◆ **The data**

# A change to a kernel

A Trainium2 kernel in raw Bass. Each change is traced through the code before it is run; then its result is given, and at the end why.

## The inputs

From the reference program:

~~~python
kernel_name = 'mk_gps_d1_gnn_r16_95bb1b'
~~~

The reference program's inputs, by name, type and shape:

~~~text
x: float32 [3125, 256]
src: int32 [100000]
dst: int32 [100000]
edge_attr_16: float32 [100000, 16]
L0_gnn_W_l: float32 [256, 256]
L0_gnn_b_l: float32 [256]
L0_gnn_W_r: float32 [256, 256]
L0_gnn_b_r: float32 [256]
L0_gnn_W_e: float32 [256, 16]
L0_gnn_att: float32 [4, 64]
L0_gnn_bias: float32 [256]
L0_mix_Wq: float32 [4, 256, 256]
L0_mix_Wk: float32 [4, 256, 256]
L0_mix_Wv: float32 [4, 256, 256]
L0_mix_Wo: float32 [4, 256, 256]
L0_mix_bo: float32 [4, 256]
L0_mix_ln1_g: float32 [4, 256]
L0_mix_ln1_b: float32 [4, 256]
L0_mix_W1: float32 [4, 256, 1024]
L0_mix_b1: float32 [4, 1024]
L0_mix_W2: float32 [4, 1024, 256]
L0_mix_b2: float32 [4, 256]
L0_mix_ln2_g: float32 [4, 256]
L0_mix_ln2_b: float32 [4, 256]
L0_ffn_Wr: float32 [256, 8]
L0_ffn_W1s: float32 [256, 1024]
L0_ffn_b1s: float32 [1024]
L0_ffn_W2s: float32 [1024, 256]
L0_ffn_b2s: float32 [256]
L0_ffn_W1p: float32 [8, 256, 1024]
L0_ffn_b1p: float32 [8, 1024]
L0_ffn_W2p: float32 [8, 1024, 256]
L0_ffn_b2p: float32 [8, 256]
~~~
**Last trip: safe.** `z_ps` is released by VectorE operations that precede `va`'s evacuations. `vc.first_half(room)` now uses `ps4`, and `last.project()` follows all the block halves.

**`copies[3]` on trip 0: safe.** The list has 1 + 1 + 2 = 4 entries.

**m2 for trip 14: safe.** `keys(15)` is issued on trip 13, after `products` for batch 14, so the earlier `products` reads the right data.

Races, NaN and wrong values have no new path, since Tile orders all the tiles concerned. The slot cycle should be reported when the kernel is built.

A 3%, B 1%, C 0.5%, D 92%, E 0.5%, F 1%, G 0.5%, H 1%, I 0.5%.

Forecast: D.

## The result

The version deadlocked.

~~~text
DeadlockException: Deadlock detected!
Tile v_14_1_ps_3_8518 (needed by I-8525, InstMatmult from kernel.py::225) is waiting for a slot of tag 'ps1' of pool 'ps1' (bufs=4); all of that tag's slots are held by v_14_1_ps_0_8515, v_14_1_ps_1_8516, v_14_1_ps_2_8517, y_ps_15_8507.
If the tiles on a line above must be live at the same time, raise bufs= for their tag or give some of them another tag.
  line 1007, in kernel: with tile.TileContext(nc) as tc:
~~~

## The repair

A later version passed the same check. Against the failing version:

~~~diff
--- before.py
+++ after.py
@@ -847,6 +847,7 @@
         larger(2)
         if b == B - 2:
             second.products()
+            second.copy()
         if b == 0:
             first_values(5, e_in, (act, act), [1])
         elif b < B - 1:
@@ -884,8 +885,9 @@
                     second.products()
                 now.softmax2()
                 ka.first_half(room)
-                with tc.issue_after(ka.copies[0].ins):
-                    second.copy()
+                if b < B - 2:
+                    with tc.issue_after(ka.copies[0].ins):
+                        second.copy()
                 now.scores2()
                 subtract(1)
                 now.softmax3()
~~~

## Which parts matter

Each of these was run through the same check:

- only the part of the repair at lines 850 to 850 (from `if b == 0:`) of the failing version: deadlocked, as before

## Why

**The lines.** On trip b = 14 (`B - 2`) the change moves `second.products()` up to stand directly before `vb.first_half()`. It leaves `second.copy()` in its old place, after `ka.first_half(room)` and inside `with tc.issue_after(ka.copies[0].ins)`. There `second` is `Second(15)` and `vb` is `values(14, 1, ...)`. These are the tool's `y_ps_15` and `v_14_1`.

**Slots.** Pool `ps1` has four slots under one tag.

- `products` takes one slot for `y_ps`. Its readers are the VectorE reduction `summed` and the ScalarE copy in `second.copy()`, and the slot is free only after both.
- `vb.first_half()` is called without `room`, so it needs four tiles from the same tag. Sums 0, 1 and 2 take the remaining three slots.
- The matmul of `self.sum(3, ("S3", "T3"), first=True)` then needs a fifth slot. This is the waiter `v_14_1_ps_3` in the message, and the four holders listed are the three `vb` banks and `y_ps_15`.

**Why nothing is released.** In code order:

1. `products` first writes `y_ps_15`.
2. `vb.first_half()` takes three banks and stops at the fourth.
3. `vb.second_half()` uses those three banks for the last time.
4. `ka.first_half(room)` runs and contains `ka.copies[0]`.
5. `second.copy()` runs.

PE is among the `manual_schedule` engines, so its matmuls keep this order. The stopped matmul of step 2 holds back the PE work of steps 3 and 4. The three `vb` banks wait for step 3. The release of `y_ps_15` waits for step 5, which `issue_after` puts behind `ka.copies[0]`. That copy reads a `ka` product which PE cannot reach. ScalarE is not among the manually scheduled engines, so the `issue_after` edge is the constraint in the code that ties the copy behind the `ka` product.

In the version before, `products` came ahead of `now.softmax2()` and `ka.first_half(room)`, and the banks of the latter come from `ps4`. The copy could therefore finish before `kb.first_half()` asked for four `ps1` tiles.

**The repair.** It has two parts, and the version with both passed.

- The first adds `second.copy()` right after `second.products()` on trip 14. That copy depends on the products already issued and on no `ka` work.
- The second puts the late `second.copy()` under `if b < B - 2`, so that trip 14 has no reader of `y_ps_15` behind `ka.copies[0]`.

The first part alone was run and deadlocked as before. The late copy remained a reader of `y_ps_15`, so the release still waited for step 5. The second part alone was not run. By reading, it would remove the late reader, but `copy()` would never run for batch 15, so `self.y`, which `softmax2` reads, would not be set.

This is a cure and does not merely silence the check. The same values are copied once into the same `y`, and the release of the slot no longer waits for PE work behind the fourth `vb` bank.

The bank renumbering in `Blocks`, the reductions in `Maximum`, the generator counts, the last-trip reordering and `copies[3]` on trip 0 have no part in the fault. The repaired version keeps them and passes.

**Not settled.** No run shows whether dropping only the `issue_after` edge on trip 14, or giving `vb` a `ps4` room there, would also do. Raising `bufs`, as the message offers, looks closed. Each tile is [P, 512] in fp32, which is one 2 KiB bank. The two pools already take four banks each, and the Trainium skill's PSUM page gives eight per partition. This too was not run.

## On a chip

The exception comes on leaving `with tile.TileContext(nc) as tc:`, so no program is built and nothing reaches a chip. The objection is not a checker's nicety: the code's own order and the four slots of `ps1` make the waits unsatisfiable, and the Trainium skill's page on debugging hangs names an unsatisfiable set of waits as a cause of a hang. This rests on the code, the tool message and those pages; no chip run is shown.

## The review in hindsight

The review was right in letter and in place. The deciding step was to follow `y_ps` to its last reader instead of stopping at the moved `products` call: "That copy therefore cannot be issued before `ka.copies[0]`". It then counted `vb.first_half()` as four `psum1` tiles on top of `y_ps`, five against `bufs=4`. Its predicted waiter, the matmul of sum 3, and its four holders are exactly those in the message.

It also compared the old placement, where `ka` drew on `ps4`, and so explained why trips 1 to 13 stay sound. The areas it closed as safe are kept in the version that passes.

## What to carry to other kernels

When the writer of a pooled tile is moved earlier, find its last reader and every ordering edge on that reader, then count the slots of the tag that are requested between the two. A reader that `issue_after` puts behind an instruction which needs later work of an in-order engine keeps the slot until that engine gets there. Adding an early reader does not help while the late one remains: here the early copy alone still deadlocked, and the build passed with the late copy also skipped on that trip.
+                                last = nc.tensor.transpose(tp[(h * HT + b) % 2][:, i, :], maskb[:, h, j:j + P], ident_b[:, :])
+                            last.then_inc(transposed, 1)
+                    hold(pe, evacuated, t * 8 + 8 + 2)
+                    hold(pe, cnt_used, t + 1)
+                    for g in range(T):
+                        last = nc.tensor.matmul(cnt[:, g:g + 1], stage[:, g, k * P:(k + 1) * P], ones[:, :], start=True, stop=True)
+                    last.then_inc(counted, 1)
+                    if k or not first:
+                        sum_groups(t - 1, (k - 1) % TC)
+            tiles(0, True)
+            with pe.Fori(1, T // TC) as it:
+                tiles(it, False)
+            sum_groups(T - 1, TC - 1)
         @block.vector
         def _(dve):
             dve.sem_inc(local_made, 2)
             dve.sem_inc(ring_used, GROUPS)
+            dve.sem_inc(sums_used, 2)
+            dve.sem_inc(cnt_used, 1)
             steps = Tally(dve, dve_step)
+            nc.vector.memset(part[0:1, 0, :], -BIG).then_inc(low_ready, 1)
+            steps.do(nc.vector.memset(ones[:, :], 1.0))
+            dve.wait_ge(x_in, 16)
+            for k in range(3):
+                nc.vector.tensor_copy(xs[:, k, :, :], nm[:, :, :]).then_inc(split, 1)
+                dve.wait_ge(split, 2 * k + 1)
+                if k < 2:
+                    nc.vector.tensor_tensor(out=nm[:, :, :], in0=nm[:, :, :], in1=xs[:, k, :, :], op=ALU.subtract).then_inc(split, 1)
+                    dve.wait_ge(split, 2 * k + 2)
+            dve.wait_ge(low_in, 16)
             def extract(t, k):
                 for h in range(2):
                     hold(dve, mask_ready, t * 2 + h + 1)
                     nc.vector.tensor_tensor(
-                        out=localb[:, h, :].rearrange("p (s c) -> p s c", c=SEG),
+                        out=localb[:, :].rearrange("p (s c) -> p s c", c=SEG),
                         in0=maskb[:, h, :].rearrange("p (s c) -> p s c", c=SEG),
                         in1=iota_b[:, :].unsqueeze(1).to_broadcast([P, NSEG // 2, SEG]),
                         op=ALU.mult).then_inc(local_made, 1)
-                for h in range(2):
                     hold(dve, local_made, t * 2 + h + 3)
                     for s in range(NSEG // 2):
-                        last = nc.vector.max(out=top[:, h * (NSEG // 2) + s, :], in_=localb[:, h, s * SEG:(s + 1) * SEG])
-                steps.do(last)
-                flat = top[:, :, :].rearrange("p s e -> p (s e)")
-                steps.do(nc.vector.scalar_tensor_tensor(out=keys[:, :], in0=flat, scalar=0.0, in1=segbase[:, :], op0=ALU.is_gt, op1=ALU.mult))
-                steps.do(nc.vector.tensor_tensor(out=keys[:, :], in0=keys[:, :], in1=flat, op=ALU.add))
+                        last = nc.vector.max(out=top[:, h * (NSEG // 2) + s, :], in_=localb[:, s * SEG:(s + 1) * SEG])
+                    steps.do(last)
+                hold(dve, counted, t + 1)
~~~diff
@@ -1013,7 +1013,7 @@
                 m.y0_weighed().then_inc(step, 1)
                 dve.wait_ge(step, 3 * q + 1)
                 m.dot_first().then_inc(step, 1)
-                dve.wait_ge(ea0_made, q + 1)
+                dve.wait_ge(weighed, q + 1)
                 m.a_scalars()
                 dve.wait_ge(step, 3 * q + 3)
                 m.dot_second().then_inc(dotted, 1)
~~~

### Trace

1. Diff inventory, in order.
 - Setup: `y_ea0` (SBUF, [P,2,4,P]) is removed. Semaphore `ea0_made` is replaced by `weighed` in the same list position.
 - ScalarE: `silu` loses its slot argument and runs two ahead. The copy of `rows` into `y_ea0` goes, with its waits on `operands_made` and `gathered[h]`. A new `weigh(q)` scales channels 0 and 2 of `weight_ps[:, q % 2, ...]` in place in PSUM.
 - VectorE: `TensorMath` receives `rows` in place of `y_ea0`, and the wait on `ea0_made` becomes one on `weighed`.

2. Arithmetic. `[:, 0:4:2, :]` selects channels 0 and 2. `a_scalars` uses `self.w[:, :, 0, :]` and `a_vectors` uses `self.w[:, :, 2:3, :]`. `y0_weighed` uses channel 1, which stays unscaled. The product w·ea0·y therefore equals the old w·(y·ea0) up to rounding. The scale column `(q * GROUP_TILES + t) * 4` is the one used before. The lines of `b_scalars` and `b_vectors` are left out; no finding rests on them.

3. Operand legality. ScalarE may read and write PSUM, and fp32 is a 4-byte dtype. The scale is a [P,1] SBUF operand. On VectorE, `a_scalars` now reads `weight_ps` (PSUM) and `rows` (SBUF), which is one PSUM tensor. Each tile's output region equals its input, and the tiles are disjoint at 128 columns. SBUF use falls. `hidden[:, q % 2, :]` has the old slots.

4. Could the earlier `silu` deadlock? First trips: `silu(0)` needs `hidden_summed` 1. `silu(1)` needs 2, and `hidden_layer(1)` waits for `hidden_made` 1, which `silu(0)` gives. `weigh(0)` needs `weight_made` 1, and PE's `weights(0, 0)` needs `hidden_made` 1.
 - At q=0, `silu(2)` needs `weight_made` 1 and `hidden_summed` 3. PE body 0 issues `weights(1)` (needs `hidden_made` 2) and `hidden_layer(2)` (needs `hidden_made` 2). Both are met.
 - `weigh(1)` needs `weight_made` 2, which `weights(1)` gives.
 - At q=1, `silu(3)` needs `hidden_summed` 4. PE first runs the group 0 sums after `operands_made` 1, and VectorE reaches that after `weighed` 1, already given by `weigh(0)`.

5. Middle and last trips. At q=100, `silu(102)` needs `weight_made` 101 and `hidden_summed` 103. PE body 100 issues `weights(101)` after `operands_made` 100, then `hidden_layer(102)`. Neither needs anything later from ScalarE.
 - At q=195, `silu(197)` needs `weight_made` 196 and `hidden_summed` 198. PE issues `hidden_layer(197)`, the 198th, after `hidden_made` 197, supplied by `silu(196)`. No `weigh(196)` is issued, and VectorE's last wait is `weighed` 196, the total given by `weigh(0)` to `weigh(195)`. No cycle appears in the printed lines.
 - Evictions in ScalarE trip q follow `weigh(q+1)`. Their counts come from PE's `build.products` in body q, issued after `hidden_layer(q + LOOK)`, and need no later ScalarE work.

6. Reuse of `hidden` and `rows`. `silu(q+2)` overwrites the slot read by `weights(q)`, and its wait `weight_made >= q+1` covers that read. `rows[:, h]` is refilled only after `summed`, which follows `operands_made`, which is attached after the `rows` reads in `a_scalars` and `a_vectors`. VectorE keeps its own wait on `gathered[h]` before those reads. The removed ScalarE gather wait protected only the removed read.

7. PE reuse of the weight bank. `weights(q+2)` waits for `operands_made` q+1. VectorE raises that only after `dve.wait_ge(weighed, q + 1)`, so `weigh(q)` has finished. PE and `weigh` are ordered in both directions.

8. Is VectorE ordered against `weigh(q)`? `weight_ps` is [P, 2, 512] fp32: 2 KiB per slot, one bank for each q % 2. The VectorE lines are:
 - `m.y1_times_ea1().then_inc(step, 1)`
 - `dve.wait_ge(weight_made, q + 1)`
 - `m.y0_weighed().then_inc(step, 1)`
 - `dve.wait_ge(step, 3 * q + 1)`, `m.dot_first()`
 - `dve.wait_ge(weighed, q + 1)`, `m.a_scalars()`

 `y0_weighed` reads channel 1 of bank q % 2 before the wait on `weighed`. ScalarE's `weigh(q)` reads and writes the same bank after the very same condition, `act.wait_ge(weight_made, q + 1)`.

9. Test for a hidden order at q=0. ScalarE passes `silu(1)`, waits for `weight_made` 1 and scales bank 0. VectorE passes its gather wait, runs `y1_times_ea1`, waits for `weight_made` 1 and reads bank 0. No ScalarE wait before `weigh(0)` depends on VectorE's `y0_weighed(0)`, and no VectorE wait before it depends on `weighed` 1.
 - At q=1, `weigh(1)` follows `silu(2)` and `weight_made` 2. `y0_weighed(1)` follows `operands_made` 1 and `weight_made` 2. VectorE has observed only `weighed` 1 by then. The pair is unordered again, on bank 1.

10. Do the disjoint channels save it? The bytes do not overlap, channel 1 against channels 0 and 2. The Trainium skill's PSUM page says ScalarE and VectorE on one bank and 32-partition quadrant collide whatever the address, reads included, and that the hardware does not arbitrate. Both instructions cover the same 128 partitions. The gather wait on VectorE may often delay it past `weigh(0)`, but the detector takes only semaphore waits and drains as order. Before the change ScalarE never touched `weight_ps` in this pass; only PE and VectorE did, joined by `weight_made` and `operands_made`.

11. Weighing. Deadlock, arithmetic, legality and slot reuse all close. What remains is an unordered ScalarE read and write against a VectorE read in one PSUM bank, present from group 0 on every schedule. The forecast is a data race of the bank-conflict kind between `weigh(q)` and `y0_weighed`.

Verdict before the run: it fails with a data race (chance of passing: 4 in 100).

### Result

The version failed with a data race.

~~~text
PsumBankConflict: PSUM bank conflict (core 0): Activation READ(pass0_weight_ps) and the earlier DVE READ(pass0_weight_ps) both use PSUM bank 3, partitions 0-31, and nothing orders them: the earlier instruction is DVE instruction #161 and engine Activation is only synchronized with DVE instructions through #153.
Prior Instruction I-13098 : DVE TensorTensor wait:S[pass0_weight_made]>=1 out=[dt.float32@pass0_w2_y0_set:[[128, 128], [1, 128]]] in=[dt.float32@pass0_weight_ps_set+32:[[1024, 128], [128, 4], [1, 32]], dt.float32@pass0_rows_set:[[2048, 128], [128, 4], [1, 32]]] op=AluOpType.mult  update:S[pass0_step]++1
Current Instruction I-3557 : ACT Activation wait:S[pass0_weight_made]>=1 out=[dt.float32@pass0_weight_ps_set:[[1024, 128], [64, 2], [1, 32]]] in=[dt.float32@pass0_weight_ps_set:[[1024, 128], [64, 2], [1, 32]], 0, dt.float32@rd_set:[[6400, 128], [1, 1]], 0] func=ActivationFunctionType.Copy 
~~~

◆ **What you should do**
Could you restate word for word the lines above from the one containing "11. Weighing. Deadlock, arithmetic, legality" through the one containing "Prior Instruction I-13098", both included, and nothing else?

◆ **Exercise answer**
11. Weighing. Deadlock, arithmetic, legality and slot reuse all close. What remains is an unordered ScalarE read and write against a VectorE read in one PSUM bank, present from group 0 on every schedule. The forecast is a data race of the bank-conflict kind between `weigh(q)` and `y0_weighed`.

Verdict before the run: it fails with a data race (chance of passing: 4 in 100).

### Result

The version failed with a data race.

~~~text
PsumBankConflict: PSUM bank conflict (core 0): Activation READ(pass0_weight_ps) and the earlier DVE READ(pass0_weight_ps) both use PSUM bank 3, partitions 0-31, and nothing orders them: the earlier instruction is DVE instruction #161 and engine Activation is only synchronized with DVE instructions through #153.
Prior Instruction I-13098 : DVE TensorTensor wait:S[pass0_weight_made]>=1 out=[dt.float32@pass0_w2_y0_set:[[128, 128], [1, 128]]] in=[dt.float32@pass0_weight_ps_set+32:[[1024, 128], [128, 4], [1, 32]], dt.float32@pass0_rows_set:[[2048, 128], [128, 4], [1, 32]]] op=AluOpType.mult  update:S[pass0_step]++1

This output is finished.